Paul Freidinger is a poet residing in Edisto Beach, SC, where the ocean continues to rise. It keeps him awake at night. Thankfully, writing sustains him. Paul was raised in Illinois farm country, taught school in suburban Chicago, and now lives in South Carolina’s low country where he also has a long history. He has poems recently published or forthcoming in Atlanta Review, Florida Review, Grist, Harpur Palate, Innisfree Poetry Journal, Isthmus, Pacific Review, Portland Review, Reunion: The Brasilia Review, The Dallas Review, Santa Fe Literary Review, Triggerfish Critical Review, and William & Mary Review, among others.

Two Poems by Matthew Murrey

Cassini’s End

What a finale, to go down in flames
all the while streaming
fresh details right to the end.
Twenty years was good enough.
They gave it one last loop
then sent it—foiled in gold—to burn.
Flare or stumble, may my last efforts
be so focused on my beloved
Earth, until I tumble and lose touch.
Brief pendant on a tether of smoke,
picture it blazing unseen high above Saturn’s
ferocious storms. Then radio silence forever.


Van Gogh’s Two Chairs

In the simple one his pipe and pouch
of tobacco. In his friend’s fine chair
two books and a lit candle. Oh,
to live and love like a small
flame. A book or smoke
can bring reverie
or bind you
to habits hard
to break. What breaks—
promises, the heart, the hold
on what’s real? Through cracks
in what seems whole, I find myself
seeking out a bit of joy—vivid colors
and swirls that some will always insist
are nothing but sky, lamplight, and stars.
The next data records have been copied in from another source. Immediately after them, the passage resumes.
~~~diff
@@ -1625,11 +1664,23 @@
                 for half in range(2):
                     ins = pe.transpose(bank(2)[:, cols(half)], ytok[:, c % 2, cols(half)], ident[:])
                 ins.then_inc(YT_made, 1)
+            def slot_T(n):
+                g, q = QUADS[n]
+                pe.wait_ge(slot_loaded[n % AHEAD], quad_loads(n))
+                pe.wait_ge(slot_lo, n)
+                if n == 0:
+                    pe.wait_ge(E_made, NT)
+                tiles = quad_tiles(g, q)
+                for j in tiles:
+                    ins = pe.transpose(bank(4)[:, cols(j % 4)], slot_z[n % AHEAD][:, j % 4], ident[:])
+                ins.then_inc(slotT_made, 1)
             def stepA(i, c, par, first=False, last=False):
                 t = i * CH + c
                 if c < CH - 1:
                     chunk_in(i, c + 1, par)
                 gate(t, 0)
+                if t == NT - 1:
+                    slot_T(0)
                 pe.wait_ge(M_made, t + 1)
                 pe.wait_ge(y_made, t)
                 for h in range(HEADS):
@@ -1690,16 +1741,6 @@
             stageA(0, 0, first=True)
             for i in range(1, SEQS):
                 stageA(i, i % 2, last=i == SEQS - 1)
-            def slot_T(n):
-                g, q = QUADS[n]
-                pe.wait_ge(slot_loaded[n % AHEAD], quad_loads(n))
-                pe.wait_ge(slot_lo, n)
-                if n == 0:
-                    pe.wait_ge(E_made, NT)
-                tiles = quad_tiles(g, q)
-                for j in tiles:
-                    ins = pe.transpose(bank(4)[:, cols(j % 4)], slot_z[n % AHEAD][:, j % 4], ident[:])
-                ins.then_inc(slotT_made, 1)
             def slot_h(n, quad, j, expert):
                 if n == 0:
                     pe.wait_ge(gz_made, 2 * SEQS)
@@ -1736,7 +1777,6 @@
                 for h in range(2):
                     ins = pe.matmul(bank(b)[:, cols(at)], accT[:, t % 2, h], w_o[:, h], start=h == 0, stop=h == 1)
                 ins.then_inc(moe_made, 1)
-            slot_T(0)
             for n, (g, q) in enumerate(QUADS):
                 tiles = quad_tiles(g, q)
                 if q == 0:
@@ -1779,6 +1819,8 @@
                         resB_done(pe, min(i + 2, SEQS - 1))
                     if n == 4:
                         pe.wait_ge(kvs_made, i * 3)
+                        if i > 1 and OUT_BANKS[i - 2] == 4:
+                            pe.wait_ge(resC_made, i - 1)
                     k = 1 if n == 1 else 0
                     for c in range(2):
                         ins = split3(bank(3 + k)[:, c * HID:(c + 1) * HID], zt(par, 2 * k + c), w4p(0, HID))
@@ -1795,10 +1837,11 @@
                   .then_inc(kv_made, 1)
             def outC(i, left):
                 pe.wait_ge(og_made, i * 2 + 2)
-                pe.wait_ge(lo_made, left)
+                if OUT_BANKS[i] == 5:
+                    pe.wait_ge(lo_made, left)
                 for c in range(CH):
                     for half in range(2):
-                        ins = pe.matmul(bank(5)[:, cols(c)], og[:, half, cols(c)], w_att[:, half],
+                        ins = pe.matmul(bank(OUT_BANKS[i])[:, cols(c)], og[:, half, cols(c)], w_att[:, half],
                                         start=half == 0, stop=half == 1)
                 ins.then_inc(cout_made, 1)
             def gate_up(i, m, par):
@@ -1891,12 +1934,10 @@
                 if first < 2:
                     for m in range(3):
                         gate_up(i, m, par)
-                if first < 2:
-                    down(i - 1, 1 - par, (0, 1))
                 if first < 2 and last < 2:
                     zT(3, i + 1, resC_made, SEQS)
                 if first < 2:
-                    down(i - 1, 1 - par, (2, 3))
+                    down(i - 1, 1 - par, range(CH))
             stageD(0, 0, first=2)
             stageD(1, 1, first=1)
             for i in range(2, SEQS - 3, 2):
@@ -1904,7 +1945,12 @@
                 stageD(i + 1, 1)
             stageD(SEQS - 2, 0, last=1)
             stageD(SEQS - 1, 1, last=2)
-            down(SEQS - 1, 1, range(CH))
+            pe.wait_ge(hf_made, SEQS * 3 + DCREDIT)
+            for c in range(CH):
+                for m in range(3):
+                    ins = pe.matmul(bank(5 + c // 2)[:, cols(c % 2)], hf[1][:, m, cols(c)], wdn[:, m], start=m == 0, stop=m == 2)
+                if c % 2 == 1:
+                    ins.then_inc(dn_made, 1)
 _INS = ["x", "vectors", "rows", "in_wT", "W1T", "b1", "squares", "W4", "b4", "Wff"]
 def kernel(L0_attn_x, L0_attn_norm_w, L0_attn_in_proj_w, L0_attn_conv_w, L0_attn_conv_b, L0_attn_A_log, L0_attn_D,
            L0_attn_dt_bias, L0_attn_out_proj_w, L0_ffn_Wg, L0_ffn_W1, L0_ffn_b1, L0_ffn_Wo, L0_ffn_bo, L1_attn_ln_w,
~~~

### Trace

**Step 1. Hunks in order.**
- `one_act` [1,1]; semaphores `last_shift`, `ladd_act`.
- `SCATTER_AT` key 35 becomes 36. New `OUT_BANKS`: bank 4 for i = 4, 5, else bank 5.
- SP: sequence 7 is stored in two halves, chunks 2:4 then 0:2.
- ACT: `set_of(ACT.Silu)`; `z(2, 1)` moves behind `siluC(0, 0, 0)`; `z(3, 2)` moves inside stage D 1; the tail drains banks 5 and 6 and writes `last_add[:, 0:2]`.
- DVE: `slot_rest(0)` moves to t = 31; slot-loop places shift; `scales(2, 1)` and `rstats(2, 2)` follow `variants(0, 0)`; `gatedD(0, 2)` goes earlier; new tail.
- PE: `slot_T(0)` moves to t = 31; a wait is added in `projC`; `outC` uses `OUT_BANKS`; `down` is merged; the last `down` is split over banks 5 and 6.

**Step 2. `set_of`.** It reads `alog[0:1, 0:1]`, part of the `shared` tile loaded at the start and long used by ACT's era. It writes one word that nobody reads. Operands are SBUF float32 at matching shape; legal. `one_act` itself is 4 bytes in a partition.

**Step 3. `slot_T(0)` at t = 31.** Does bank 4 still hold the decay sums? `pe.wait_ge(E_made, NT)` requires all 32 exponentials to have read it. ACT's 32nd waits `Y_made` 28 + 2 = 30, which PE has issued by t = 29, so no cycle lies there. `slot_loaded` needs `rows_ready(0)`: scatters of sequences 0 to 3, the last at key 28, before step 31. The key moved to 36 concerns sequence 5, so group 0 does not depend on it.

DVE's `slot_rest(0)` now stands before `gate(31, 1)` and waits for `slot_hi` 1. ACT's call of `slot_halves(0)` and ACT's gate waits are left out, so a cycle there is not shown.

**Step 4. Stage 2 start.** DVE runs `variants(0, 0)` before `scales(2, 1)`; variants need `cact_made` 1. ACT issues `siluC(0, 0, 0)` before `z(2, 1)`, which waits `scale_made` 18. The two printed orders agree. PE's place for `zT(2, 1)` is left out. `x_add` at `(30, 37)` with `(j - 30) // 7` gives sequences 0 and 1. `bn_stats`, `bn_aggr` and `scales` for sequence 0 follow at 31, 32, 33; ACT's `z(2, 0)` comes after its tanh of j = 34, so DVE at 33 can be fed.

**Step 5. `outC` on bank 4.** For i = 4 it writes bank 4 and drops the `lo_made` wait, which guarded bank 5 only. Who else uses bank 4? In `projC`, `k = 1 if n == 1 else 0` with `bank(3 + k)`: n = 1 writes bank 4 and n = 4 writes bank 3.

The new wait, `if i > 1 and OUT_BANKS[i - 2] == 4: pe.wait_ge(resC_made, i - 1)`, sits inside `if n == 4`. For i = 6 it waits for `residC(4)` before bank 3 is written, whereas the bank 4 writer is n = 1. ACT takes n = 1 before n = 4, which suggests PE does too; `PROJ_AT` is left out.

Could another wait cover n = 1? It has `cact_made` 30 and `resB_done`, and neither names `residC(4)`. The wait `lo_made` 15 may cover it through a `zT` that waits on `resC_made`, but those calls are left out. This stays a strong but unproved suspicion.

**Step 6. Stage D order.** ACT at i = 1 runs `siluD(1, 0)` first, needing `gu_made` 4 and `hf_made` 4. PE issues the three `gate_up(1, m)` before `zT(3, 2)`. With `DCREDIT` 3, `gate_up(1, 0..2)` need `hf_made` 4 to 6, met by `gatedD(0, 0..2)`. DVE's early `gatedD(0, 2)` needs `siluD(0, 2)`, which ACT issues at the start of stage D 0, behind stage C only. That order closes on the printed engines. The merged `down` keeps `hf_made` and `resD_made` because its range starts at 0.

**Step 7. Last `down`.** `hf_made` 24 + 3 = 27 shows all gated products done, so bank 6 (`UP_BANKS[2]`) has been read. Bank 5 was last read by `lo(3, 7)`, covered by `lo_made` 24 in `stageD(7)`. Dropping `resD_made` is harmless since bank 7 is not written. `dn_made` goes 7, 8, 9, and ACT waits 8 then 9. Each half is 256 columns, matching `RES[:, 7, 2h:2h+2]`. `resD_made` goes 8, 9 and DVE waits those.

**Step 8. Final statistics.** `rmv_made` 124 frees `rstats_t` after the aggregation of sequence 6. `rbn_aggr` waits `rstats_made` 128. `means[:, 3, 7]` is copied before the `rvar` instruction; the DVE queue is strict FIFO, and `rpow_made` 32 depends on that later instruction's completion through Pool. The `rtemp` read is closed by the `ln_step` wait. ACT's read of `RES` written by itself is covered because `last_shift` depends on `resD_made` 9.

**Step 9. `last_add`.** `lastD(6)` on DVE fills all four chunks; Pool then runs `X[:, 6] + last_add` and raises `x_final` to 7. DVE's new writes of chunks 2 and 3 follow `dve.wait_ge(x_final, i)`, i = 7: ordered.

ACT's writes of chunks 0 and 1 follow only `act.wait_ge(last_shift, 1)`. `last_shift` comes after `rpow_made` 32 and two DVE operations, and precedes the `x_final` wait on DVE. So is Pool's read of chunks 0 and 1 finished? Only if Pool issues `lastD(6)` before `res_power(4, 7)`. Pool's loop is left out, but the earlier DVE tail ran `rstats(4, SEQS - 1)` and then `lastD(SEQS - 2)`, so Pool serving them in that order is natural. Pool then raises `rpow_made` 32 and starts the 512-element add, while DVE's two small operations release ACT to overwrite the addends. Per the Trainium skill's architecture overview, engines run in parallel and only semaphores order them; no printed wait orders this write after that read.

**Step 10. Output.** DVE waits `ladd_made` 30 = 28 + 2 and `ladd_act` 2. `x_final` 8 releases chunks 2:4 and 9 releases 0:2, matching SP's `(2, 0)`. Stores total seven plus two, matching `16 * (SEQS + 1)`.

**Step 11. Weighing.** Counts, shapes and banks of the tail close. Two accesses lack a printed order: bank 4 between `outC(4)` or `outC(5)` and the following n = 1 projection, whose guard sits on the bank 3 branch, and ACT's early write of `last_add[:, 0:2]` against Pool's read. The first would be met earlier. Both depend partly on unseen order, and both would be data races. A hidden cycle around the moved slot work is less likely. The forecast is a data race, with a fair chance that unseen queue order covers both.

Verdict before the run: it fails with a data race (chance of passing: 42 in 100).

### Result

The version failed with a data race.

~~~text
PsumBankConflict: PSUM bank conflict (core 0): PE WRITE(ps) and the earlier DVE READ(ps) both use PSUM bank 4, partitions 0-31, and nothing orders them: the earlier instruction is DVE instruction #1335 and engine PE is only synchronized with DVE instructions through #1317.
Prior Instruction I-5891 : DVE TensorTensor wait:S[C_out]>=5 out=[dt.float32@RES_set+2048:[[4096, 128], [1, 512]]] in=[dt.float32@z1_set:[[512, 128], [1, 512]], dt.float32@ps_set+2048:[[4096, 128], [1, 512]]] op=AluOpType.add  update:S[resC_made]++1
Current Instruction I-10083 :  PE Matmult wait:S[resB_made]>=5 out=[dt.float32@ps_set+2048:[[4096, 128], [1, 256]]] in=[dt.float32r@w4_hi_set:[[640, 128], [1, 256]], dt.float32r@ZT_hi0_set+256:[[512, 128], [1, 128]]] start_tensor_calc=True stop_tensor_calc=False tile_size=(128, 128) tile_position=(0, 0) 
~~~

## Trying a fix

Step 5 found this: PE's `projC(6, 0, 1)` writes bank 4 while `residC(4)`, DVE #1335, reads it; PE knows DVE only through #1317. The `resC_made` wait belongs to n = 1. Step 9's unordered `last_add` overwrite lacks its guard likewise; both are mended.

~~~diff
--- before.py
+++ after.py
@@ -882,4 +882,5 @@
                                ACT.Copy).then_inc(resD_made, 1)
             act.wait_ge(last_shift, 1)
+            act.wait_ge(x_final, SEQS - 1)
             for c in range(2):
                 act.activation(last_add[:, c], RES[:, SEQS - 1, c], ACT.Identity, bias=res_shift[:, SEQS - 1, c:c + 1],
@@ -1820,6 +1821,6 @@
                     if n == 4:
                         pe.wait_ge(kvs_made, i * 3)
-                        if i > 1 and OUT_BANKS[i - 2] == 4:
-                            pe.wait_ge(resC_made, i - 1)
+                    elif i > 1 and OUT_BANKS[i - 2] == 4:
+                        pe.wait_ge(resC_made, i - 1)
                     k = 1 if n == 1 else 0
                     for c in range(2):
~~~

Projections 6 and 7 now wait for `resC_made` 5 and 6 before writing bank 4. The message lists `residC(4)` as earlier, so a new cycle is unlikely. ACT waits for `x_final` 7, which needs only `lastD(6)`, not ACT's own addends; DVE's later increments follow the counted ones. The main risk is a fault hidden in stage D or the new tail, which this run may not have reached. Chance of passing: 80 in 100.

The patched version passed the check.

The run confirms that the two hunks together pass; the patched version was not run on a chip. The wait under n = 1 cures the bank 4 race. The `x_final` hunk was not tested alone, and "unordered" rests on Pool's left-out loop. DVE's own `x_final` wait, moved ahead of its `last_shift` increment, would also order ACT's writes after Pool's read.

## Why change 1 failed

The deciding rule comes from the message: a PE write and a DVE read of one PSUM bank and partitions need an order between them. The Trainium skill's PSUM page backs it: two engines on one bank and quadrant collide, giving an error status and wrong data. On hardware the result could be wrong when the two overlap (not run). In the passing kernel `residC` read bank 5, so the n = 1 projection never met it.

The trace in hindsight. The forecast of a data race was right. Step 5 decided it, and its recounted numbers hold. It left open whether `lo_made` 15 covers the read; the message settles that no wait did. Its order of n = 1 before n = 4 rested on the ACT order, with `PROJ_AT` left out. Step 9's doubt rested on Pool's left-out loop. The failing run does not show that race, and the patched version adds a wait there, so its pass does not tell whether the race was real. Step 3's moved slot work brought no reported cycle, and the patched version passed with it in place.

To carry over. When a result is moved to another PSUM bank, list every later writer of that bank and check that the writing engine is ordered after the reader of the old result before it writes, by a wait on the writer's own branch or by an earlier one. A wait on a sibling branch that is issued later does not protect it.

Author’s Note: The seed of the Cassini poem was an animated video produced by NASA which showed the satellite burning up on its entry into Saturn's atmosphere. The image of it immediately brought to mind a bright pendant on a necklace. The online presentation can be found here: https://solarsystem.nasa.gov/missions/cassini/the-journey/the-grand-finale/. The Van Gogh poem took off for me when I learned that Vincent's painting of Gauguin's chair was kept from view for decades by Johanna Bonger who inherited the pair of paintings as the widow of  Vincent's brother Theo, but refused to loan out the one painting due to her dislike of Gauguin. People can read about that back story and see the paintings here: https://www.theguardian.com/artanddesign/2022/jun/18/revealed-van-gogh-empty-chair-paintings-gauguin 


Matthew Murrey’s poems have appeared widely, most recently in Poetry East, Jet Fuel Review, and Split Rock Review. He’s an NEA Fellowship recipient, and his collection, Bulletproof, was published in 2019 by Jacar Press. He was a public school librarian for over twenty years and lives in Urbana, Illinois. His website is at https://www.matthewmurrey.net/ and he is on Twitter and Instagram @mytwords. 

Lament of the Afflicted

Deborah-Zenha Adams

In that year of subtle omens, all the irises
bloomed yellow, harbingers of passion and betrayal,
and we cut bouquets to fill a broken vase.

Next there came a wailing wind
even though the burdened air was stalled
and bamboo chimes hung stagnant.

Words you never spoke brushed like premonition
against my neck, a witching chill
that froze our tongues and sliced the truth.

Lightning flashed and thunder knocked
three times, an incantation calling out the demons
that cackle when we tiptoe past closed doors.

I’ve heard footsteps in the attic,
found a trail of black feathers on the stairs,
and tasted cold metal in my cheek.

Shades appear at the treeline between dark and day
crooking their fingers, beckoning, taunting.
Sometimes I close my eyes and imagine going there.

Did we break the seal of some pharaoh’s tomb,
defile a sacred cloth, cross a black cat’s path?
Isn’t there a counter spell to correct our sins?

What would I offer in trade to erase
the trail we’ve left? Can we unspin the wheel
and chance we’ll get it right the second time?

Never mind. I know better. There’s no stopping
the forward motion of a curse once
it learns the taste of your name.

 

Deborah-Zenha Adams is a seventh-generation Tennesseean. Her written work has appeared or will soon appear in Adelaide Literary Magazine, Sheila-na-gig, One, The Orchards Poetry Journal, and Waterwheel Review, among other places.